CSRF Protection Bypass in Ruby on Rails
Versions Affected:  2.1.0 and above
Not affected:       Applications which don’t use the built in CSRF protection.
Fixed Versions:     3.0.4, 2.3.11
Zhujiajiao Do read the instructions carefully because it will affect your session and may require additional steps other than just updating. More here and in the Rails Security Guide.

Potential SQL Injection in Rails 3.0.x
Versions Affected:  3.0.0-3.0.3
Not affected:       Releases before 3.0.0
Fixed Versions:     3.0.4
Unfortunately this has been fixed in earlier versions already.

Versions Affected:  3.0.0-3.0.3
Not affected:       2.3.x versions and all earlier versions. Applications deployed on case-sensitive filesystems.
Fixed Versions:     3.0.4

XSS Weakness in strip_tags and some notes on parsing HTML/XML

There is another Cross-Site Scripting (XSS) Weakness in the Rails method strip_tag(). The problem was found in the HTML::Tokenizer which has bugs when parsing non-printable ASCII characters.

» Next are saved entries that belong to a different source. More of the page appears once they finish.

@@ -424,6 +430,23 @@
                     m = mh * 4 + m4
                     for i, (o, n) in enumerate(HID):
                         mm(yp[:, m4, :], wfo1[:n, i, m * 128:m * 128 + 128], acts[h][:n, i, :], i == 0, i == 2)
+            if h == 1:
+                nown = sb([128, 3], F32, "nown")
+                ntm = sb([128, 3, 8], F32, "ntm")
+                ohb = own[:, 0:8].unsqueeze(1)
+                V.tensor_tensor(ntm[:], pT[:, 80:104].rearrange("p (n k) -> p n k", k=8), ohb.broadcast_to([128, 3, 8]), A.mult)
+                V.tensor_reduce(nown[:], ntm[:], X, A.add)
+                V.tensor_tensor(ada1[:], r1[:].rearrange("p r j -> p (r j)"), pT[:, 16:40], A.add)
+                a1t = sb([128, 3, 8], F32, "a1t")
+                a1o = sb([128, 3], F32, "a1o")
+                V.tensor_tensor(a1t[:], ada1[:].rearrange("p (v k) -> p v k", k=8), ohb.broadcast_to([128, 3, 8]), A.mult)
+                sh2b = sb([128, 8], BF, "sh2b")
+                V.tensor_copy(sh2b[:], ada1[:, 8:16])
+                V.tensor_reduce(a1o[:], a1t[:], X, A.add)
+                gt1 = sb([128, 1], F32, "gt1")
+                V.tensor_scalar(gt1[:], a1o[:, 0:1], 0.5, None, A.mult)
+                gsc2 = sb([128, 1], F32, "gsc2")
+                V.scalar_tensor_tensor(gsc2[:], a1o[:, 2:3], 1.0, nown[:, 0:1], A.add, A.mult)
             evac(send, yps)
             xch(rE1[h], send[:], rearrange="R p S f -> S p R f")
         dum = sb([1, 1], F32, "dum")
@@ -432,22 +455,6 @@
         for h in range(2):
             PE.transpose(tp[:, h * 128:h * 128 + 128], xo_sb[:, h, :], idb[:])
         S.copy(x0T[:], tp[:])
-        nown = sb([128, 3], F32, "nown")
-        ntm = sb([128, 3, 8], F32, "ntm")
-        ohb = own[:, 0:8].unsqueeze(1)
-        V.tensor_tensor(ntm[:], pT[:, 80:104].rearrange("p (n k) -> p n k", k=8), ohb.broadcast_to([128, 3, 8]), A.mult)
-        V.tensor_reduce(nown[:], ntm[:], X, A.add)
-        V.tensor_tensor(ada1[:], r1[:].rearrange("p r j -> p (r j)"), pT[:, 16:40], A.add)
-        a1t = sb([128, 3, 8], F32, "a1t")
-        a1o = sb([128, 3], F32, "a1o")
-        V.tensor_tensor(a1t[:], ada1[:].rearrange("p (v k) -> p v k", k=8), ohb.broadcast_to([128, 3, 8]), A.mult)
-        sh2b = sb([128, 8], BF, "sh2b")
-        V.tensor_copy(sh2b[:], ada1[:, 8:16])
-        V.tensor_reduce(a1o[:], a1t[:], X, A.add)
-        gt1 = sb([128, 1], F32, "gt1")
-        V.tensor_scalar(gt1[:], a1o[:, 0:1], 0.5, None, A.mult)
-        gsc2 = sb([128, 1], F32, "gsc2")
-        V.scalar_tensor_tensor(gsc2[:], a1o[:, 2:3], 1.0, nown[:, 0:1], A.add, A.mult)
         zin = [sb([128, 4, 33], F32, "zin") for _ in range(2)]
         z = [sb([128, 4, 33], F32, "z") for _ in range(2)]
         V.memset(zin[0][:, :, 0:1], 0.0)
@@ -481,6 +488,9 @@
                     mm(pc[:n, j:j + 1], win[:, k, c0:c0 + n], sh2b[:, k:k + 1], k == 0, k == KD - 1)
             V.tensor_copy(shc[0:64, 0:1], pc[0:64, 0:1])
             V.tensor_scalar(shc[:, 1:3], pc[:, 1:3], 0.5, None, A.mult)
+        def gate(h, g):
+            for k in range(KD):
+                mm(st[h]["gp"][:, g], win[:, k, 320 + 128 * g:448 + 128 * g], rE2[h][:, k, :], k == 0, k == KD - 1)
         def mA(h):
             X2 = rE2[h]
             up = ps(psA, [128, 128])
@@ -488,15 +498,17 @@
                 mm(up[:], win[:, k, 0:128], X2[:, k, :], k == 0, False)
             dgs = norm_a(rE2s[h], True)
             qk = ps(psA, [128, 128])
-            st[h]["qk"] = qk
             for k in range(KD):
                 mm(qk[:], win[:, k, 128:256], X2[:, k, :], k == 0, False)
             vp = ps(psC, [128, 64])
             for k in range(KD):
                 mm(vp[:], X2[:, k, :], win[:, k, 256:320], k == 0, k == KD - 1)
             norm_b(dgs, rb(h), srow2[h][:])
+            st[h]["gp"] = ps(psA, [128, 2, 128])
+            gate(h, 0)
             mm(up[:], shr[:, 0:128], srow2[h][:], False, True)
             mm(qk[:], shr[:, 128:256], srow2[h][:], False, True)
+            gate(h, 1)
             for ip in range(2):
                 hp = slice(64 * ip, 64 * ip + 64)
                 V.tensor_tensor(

According to the original post, this has been fixed in Rails 2.3.5 and there is a patch for the 2.2. branch. Earlier versions are unsupported. Upgrade to a newer version if you make use of this method.

The workaround is this:

Users using strip_tags can pass the resulting output to the regular escaping functionality:

  <%= h(strip_tag(…)) %>

Not receiving milk at this stage can cause them to be more susceptible to the flu or to develop asthma. However, this is not how it should be. The strip_tags() method should work correctly. The workaround does work, but strip_tags() is based on HTML::Tokenizer which uses a very naive approach to parsing HTML code. It is based on regular expressions to analyze the code. For serious/enterprise implementations, you should not use an error-prone parser library.

  • The REXML is a little better, but not very fast for large amounts of data. It has some bugs and it’s not 100% standard compliant. For larger amounts of data, it may even be used to use a pull parser: REXML::Parsers::PullParser. Some people have successfully parsed HTML with it.
  • And there is libxml, which is a real parser, now with ruby bindings. We haven’t used it with (X)HTML, though. It has a pull parser too, and its quite like the REXML pull parser. LibXML is an extensive C-library which might not available on exotic Linux-derivates or Windows. Nokogiri is also based on LibXML.
  • Update: If you’re using JRuby, you can use tried and tested Java XHTML/XML parsers. For example Apache Xerces or the pull parser Woodstox which supports “almost well-formed” documents (like legacy (X)HTML content).

DoS vulnerability in BigDecimal

A Denial of Service (DoS) vulnerability was found in the BigDecimal standard Ruby library. An attacker could cause a segmentation fault and crash the Ruby interpreter. This is due to the BigDecimal method mishandling certain large values. Almost every Rails application is vulnerable to this because ActiveRecord relies on this method.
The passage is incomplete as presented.